John Janick, head of Whack’s label, Interscope, is a Da Corte fan and connected the two. They clicked.

“I love her wordplay, and freestyle raps,” says Da Corte, 42.

“Alex is my twin,” says Whack. “I love him so much.” When she visited Da Corte’s studio in the Juniata section of Philadelphia, “I felt like a kid in Candyland.”

Da Corte — who has also collaborated with St. Vincent on her All Burn Screaming, due in April — and Whack share a flair for whimsy. So the World Wide Whack songs took the artist “by surprise because they were so grave. They were so serious.”

Together, they created three videos depicting a day in the life of World Wide Whack, described in album notes as “an all-seeing trickster and provocateur, a reflector of truths in the Yoruba tradition, and a Pierrot, the original sad clown in 17th century Italian theater.”

The story starts with optimism, as Whack compares herself to Whitney Houston and Britney Spears singing in the shower.
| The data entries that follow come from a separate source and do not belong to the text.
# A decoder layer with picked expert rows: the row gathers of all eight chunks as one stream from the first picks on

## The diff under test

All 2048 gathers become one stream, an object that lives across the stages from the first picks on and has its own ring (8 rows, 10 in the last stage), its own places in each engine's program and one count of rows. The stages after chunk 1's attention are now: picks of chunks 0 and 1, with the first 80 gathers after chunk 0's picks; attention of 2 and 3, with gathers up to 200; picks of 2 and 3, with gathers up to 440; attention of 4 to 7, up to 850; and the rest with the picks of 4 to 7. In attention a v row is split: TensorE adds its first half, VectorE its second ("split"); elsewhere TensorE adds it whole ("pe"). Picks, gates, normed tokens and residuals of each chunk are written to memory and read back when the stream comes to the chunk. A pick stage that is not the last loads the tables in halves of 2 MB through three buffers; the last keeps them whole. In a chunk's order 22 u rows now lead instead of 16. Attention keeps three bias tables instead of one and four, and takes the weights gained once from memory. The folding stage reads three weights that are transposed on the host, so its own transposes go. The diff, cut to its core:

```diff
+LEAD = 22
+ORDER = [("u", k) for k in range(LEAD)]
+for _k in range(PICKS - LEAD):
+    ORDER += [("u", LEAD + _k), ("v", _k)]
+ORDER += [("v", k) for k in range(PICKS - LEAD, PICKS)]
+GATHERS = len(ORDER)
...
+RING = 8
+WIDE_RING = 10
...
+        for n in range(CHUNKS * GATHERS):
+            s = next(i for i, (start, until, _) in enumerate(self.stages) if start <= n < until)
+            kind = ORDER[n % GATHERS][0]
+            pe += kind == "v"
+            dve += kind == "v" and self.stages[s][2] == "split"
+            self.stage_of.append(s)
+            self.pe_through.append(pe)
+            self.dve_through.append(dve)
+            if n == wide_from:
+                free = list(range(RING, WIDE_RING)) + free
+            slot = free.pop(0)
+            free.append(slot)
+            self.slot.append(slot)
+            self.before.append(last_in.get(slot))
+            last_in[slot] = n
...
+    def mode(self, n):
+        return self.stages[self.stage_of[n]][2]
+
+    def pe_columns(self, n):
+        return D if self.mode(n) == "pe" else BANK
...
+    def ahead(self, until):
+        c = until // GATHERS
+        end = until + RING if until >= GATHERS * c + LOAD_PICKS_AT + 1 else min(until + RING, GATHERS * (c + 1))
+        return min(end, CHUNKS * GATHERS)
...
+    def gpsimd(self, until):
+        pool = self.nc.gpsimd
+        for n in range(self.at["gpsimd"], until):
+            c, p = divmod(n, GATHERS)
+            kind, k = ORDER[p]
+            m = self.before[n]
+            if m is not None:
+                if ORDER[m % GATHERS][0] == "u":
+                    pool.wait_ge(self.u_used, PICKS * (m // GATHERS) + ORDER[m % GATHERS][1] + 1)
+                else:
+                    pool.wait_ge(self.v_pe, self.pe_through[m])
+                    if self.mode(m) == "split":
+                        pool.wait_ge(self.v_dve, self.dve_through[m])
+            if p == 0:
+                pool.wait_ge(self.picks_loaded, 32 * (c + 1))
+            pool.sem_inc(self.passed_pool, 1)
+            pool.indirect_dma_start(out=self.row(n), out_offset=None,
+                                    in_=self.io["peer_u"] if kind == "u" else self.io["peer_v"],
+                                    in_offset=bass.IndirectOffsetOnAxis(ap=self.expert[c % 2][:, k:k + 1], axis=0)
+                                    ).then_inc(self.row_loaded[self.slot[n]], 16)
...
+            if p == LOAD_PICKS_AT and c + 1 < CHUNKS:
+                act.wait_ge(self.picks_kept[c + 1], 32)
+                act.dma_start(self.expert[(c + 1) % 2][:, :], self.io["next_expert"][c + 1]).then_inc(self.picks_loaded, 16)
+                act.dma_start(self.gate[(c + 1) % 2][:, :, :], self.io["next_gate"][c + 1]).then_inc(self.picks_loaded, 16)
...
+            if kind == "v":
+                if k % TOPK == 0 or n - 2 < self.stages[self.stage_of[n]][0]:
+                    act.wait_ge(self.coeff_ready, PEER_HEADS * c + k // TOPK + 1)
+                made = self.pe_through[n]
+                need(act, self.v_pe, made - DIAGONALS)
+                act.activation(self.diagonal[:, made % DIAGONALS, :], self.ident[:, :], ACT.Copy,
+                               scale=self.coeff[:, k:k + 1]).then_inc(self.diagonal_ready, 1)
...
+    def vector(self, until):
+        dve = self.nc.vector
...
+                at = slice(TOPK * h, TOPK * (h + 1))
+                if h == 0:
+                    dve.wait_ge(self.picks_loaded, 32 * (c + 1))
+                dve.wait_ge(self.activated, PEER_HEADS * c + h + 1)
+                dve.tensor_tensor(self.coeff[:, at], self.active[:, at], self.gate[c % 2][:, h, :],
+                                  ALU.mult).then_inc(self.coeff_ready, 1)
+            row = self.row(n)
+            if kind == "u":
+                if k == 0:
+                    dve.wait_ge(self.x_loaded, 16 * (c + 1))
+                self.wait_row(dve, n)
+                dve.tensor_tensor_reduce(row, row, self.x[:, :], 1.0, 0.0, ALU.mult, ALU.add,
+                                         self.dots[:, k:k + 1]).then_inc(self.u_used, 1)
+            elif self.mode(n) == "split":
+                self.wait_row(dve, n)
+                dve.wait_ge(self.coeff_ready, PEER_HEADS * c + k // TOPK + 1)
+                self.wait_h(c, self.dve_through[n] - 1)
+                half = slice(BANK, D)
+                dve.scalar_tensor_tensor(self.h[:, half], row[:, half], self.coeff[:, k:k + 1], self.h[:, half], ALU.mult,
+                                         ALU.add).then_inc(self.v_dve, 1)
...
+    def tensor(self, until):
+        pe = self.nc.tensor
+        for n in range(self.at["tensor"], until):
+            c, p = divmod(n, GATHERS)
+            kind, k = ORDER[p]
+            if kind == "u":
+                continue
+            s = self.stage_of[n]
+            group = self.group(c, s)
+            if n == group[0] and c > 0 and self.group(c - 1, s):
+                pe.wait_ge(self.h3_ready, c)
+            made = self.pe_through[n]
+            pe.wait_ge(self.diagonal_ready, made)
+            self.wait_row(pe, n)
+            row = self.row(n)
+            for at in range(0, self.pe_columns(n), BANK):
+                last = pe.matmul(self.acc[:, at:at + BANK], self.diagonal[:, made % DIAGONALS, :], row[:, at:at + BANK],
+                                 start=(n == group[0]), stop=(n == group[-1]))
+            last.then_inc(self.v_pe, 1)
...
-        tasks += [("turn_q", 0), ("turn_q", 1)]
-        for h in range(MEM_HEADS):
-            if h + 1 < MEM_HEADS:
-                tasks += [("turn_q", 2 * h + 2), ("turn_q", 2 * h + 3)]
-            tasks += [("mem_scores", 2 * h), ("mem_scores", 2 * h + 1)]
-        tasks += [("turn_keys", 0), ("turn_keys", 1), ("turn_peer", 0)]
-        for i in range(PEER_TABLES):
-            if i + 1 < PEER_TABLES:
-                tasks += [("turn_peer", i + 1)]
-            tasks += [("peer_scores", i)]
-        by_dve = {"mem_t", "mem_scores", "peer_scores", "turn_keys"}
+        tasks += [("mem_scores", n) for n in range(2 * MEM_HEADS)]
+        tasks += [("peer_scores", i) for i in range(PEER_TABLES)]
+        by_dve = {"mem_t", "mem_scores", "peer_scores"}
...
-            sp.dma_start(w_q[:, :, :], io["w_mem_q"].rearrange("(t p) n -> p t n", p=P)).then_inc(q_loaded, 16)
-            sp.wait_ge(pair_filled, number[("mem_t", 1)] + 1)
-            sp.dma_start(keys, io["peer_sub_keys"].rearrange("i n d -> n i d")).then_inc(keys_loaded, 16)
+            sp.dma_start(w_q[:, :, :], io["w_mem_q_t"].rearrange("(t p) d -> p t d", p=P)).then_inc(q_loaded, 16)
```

Life gets heavier in “27 Club.” And in the clip for “Two Night,” which comes out next week, a gigantic digitally created Whack threatens to smother Philadelphia until fans bring her back down to earth.

Whack calls World Wide Whack “a character I created that’s me to the core” and says she identifies with the sad clown archetype.

Her hyper-active imagination shows up on songs like the new album’s “Chanel Pit,” in which she gets squeaky clean in a car wash. And she’s been rightly celebrated for rule-breaking ways and witty wordplay, earning comparisons to Missy Elliott and Eminem.

“I poured my all into it,” she says of the project. “I didn’t chase a sound, or hits. If that happens, that’s great. But each story comes from a personal experience. I feel like artists have a responsibility to be our true genuine self. You have to be 100% honest. I’m so proud of it.”